● **MATERIAL FOR THIS TASK**
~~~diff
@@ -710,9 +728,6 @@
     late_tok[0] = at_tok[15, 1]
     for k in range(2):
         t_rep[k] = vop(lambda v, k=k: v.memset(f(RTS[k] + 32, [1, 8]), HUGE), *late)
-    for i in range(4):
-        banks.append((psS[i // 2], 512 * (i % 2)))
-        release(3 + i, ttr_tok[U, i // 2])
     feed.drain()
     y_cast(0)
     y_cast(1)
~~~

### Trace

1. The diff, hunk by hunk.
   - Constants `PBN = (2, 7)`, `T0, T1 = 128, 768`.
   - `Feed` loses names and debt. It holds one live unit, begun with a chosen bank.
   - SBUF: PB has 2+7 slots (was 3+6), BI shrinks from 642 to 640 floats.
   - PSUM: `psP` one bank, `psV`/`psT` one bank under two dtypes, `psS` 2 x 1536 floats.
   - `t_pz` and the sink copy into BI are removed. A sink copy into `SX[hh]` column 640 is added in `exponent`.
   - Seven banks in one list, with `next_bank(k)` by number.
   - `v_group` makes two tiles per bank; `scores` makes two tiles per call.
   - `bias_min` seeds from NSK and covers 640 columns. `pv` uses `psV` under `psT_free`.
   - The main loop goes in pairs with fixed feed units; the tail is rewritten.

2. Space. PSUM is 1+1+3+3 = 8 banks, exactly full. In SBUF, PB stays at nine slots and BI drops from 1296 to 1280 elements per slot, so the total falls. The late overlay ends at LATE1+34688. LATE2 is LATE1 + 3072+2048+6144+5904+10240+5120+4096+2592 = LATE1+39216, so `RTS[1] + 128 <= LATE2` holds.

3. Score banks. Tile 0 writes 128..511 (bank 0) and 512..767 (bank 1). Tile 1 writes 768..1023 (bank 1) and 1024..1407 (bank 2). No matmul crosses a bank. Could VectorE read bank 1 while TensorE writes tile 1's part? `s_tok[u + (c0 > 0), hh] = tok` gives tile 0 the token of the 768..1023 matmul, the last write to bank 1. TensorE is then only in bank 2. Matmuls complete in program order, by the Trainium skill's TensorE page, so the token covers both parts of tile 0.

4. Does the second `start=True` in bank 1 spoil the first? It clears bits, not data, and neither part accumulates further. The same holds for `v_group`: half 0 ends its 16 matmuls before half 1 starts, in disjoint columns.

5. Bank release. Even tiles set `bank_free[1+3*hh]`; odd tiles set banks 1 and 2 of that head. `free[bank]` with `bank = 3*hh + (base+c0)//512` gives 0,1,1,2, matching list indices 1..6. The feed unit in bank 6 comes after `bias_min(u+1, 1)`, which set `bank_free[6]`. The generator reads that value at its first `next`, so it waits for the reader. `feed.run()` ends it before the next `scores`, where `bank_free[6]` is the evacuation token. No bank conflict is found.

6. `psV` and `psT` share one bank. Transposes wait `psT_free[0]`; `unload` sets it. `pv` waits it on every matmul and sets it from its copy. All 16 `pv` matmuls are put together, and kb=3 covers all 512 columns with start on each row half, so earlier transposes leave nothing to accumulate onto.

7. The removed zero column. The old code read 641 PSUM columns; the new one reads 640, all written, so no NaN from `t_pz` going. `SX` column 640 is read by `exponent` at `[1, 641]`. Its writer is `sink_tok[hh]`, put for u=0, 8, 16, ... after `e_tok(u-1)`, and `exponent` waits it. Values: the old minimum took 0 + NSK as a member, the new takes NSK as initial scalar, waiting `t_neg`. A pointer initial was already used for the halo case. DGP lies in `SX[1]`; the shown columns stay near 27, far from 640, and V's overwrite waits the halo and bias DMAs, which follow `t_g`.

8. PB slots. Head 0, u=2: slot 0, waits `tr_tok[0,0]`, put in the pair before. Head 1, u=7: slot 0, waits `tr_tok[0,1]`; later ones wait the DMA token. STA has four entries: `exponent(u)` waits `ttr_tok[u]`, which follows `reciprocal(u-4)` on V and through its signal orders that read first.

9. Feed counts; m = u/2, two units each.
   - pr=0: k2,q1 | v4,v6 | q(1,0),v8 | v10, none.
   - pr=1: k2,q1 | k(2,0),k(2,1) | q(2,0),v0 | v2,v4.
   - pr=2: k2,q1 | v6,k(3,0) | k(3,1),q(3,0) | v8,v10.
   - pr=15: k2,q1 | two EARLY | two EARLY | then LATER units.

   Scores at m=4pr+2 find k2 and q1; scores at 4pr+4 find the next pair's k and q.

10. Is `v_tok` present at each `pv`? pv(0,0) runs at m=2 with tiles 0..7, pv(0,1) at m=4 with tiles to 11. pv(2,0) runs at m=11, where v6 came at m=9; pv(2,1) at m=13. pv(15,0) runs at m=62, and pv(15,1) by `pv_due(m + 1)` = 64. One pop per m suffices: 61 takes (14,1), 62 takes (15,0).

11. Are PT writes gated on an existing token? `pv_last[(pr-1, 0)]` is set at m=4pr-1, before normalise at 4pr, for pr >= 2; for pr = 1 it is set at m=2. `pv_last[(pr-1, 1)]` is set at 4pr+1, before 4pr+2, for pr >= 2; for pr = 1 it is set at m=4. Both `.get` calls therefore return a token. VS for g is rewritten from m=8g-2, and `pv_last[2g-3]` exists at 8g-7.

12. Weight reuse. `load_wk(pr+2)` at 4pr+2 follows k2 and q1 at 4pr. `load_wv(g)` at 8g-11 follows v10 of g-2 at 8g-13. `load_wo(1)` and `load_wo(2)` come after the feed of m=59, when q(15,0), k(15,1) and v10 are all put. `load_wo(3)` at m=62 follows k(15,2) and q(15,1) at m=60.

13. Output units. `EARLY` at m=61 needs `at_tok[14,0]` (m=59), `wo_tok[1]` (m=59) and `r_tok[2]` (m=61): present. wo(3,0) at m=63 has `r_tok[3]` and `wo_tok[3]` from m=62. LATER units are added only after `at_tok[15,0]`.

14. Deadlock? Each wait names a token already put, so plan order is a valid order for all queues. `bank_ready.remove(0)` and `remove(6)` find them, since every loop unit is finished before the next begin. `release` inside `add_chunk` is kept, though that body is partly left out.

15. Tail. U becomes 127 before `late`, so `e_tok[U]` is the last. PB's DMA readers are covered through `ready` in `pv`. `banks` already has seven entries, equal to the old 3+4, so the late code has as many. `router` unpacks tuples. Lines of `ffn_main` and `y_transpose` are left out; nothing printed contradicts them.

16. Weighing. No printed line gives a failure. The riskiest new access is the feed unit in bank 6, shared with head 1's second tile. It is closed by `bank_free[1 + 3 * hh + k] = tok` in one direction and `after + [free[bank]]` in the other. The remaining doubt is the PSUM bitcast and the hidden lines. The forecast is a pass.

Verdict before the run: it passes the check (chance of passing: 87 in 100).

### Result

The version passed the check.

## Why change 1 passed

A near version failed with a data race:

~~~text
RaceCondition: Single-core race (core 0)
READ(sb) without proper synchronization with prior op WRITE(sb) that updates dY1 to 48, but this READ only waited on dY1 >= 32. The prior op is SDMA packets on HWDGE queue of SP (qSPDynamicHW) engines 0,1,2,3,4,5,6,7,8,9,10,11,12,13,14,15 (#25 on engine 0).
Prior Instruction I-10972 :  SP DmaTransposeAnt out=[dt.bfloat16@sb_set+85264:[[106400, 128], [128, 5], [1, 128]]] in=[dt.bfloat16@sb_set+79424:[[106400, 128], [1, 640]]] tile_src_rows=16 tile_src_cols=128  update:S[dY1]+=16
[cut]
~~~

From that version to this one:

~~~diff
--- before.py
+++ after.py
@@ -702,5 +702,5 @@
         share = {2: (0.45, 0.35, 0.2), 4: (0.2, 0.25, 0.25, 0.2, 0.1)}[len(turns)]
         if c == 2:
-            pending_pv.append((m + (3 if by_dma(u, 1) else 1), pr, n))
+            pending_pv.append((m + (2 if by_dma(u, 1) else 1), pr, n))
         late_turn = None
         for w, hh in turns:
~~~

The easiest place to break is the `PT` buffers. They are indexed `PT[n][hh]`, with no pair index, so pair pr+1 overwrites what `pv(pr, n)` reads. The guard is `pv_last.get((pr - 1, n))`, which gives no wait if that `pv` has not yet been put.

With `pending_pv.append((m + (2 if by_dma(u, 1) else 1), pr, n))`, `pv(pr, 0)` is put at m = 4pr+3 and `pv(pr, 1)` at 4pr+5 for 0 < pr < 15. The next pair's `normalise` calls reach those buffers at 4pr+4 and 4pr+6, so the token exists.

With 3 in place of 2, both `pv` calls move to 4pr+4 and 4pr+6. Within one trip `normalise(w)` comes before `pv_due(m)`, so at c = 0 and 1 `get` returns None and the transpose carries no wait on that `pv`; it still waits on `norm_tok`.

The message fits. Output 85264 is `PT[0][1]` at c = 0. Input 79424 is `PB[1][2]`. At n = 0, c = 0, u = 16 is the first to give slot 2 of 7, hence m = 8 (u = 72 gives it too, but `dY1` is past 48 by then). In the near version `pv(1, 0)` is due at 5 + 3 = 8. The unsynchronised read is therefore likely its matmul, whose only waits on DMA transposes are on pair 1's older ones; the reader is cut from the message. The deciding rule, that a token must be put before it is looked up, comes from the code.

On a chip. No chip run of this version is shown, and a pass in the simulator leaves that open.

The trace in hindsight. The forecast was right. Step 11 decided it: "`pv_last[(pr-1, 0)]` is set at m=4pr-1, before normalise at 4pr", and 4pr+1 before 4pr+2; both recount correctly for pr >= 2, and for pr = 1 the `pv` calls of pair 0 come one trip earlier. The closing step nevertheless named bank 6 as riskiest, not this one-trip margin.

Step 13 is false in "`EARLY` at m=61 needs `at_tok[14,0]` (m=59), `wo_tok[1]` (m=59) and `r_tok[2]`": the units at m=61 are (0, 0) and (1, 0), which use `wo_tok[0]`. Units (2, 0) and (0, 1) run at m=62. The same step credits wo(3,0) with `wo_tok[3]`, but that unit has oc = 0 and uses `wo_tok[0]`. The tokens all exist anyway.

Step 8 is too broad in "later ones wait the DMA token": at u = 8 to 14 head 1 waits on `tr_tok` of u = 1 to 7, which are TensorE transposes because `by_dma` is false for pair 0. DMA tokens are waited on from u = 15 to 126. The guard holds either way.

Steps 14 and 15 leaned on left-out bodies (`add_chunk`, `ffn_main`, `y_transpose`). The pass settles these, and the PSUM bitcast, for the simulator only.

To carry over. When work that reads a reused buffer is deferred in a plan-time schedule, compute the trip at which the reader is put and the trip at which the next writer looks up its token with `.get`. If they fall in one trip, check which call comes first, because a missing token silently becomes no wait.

● **ABOUT THIS EXERCISE**
Exact reproduction is required: output the lines from the start of the entries above through the line with "seeds from NSK".

● **WRITTEN ANSWER**
~~~diff
@@ -710,9 +728,6 @@
     late_tok[0] = at_tok[15, 1]
     for k in range(2):
         t_rep[k] = vop(lambda v, k=k: v.memset(f(RTS[k] + 32, [1, 8]), HUGE), *late)
-    for i in range(4):
-        banks.append((psS[i // 2], 512 * (i % 2)))
-        release(3 + i, ttr_tok[U, i // 2])
     feed.drain()
     y_cast(0)
     y_cast(1)
~~~

### Trace

1. The diff, hunk by hunk.
   - Constants `PBN = (2, 7)`, `T0, T1 = 128, 768`.
   - `Feed` loses names and debt. It holds one live unit, begun with a chosen bank.
   - SBUF: PB has 2+7 slots (was 3+6), BI shrinks from 642 to 640 floats.
   - PSUM: `psP` one bank, `psV`/`psT` one bank under two dtypes, `psS` 2 x 1536 floats.
   - `t_pz` and the sink copy into BI are removed. A sink copy into `SX[hh]` column 640 is added in `exponent`.
   - Seven banks in one list, with `next_bank(k)` by number.
   - `v_group` makes two tiles per bank; `scores` makes two tiles per call.
   - `bias_min` seeds from NSK and covers 640 columns. `pv` uses `psV` under `psT_free`.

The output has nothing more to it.